SerDes PHYs

As data grows at an accelerating pace, more compute power and bandwidth are required to process this data, driving the need for larger and more complex system on chips (SoCs). This is particularly true at a time when our old friend Moore’s Law has lost a step.

However, as the complexity of SOCs increases, so do the costs to manufacture in leading-edge FinFET geometries. As misery loves company, achieving first-time-right silicon has become more difficult as well. Additionally, there are greater challenges for power scaling and yield. In other words, everything gets harder.

Chip disaggregation, or chiplets, offers an alternative to the traditional monolithic SoC scaling approach. Aggregating multiple chiplets to perform the function of a single monolithic IC de-risks the overall system by reducing complexity and increasing yields.

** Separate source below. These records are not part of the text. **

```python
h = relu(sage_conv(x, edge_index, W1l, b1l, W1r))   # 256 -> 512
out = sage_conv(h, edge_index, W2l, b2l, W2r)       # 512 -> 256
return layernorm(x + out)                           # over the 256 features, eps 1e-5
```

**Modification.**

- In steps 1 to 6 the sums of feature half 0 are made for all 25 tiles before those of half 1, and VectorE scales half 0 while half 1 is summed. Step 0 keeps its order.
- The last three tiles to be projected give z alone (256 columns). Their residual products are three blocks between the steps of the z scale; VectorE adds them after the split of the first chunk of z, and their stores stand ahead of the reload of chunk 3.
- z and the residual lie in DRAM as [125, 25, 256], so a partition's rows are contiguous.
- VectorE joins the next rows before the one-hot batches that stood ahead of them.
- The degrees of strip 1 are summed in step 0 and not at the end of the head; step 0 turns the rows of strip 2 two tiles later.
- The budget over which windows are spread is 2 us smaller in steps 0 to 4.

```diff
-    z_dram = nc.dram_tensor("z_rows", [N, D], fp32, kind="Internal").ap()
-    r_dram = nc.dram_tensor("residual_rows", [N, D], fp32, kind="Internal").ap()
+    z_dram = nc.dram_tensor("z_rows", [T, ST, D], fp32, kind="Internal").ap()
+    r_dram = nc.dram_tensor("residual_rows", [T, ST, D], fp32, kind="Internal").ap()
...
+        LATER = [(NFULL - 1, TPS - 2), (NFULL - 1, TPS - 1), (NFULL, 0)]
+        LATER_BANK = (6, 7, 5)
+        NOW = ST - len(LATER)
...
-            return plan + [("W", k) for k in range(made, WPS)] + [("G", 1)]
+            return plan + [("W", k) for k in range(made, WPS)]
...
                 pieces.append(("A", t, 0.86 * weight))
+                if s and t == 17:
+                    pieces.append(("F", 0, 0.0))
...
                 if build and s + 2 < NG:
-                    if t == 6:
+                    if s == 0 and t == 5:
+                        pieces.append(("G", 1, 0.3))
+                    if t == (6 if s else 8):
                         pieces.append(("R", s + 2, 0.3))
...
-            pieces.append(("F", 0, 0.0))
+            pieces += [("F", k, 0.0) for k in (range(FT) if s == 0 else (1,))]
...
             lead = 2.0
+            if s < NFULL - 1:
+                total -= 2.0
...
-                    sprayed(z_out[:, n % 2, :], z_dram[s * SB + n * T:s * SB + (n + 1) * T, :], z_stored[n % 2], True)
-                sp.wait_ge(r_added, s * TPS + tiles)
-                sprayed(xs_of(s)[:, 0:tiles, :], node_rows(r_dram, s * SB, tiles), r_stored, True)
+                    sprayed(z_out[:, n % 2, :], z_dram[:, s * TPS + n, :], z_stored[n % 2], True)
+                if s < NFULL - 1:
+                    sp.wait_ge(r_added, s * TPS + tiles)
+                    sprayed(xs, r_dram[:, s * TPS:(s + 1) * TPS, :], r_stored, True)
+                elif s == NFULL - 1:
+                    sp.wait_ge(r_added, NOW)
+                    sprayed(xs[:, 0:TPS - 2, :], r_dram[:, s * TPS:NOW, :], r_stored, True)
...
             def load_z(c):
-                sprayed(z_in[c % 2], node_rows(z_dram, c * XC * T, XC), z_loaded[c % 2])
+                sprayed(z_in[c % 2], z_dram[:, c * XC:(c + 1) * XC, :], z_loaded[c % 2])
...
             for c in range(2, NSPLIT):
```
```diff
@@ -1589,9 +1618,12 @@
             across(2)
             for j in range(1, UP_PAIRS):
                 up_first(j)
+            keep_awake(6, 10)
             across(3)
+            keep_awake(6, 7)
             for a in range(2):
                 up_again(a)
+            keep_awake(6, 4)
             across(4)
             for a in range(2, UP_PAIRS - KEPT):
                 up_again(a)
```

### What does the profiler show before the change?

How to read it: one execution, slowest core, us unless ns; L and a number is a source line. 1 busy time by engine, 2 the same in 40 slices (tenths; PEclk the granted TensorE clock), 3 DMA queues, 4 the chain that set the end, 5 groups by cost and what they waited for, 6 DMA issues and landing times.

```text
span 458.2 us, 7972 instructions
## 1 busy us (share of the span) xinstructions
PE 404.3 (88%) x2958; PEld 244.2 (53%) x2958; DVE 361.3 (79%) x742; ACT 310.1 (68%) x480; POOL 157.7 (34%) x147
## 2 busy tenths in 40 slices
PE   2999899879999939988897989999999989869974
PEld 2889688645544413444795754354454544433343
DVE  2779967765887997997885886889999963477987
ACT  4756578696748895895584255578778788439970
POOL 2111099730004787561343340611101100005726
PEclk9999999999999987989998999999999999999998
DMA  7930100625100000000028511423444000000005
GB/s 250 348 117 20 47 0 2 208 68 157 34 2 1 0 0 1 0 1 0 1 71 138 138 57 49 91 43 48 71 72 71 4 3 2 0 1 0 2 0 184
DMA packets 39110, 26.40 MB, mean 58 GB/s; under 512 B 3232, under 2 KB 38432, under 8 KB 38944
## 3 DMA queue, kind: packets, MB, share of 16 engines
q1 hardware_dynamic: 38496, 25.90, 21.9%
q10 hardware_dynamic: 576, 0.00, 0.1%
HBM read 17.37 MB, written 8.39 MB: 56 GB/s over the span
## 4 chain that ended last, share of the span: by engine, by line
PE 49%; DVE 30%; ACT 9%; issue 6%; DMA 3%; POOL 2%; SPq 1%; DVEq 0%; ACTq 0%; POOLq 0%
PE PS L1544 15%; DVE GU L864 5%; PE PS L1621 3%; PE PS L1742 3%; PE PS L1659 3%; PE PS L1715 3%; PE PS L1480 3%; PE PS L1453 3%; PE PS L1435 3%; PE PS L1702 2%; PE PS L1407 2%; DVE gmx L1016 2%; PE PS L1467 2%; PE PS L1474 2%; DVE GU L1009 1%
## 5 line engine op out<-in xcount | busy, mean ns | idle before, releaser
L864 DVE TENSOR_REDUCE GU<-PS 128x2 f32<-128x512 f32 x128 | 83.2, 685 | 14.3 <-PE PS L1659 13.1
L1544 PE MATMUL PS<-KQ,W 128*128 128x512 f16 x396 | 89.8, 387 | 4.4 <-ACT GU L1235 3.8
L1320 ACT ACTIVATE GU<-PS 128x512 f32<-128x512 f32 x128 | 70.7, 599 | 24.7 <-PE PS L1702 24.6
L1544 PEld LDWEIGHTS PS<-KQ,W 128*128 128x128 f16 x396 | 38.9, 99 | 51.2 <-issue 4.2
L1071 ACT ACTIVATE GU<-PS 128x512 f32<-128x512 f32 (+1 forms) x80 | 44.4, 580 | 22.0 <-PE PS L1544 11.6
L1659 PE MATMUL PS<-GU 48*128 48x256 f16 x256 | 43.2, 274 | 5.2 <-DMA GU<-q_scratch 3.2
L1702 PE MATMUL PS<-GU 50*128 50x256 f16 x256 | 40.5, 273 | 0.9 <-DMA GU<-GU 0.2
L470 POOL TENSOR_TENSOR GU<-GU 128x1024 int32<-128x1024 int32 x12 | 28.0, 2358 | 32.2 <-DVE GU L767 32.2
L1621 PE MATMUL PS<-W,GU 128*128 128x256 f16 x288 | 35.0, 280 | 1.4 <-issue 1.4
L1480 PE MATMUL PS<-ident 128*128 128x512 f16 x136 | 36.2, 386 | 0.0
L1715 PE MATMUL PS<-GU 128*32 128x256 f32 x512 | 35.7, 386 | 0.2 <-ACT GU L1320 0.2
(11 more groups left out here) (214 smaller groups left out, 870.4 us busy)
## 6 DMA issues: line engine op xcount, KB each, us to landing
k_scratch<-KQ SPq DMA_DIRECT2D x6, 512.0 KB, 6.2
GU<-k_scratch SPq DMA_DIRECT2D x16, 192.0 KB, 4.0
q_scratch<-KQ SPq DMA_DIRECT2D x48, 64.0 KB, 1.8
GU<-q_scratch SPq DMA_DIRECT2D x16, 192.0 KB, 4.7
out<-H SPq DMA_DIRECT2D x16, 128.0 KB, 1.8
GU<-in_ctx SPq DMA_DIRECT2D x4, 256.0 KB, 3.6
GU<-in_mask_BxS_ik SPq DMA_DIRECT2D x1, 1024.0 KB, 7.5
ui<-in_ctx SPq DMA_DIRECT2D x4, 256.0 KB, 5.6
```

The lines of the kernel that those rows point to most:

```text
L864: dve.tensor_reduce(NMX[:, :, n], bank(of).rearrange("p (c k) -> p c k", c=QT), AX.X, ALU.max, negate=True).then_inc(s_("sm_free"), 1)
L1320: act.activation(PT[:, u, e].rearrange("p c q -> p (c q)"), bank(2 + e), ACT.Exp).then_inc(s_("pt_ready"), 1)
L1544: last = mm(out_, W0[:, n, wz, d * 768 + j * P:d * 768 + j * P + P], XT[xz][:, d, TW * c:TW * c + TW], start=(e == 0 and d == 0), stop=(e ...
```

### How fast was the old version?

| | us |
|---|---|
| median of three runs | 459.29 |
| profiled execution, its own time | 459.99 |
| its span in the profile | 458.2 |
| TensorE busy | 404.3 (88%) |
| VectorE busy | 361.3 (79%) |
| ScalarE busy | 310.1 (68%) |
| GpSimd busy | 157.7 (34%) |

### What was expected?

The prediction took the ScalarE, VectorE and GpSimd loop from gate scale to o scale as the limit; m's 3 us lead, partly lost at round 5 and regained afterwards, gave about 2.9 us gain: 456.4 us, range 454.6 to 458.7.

For applications like artificial intelligence (AI), where there is a “Cambrian explosion” in the number of SoCs and architectural approaches under development, chiplets are an ideal solution. Greater experimentation, and faster time to market are possible when a designer can revise a single chiplet as opposed to having to re-spin an entire SoC.

A key enabling technology required to make chiplet performance on par with that of an SoC is the high-speed interconnects between the chiplets. These must run at extremely high data rates and at very low power.

The Optical Internetworking Forum (OIF) specified the Common Electrical I/O (CEI) 112G XSR (Extra Short Reach) interface to provide the interconnect between chiplets, and between chiplets and optical engines. It is designed for low complexity and very low power while offering extremely high throughput capabilities.

Today, we announced the Rambus 112G XSR SerDes on 7nm FinFET process is now available for licensing. It joins a portfolio of 7nm Rambus PHY solutions including GDDR6, HBM2 and 112G LR (Long Reach) tailored for advanced applications such as AI, advanced driver-assistance systems (ADAS) and hyperscale data centers. With these interface solutions, chip designers can satisfy their need for speed and unleash the power of new compute architectures.

Ken Dyer, Director, Engineering Architecture, is the author of a 112G Long Reach (LR) SerDes PHY article in eeweb.com/EE Times network.

The 112G is coming on to the market to comply with growing demands for greater bandwidth for next generation data centers as well as for advanced applications like artificial intelligence (AI) and machine learning, as well as 5G communications.

Dyer calls Rambus’ 112G LR SerDes PHY “the top contender to boost greater performance with acceptable power and area” for those next generation data center and network systems designs.  His article details the new advanced SerDes PHY. However, he explains to SoC and network system designers that they may want data in different ways.

He said, “They also may opt to have a forward error correction (FEC) on the output of the receiver to improve bit error rate (BER) of the received data.  FEC performs that operation by using redundancy.  It transmits slightly faster than the data required, hence extra information is transmitted.  By reviewing the extra information in the received signal, FEC determines if mistakes have occurred or not.”

Dyer calls special attention to today’s higher serial data rates and added that four-level pulse amplitude modulation or PAM-4 has made its entrance and explained how it plays into the 112Gbps SerDes PHY.

He said that “We first need to look at Nyquist loss for NRZ data for a generic legacy channel and for 112Gbps data transmission. Nyquist loss is the insertion loss of the input signal at half the symbol rate.  For NRZ at 112Gbps, its nominally 56GHz. NRZ is two-level data and it’s at a relatively low 70 decibels (dB) at 56 Gigahertz (GHz).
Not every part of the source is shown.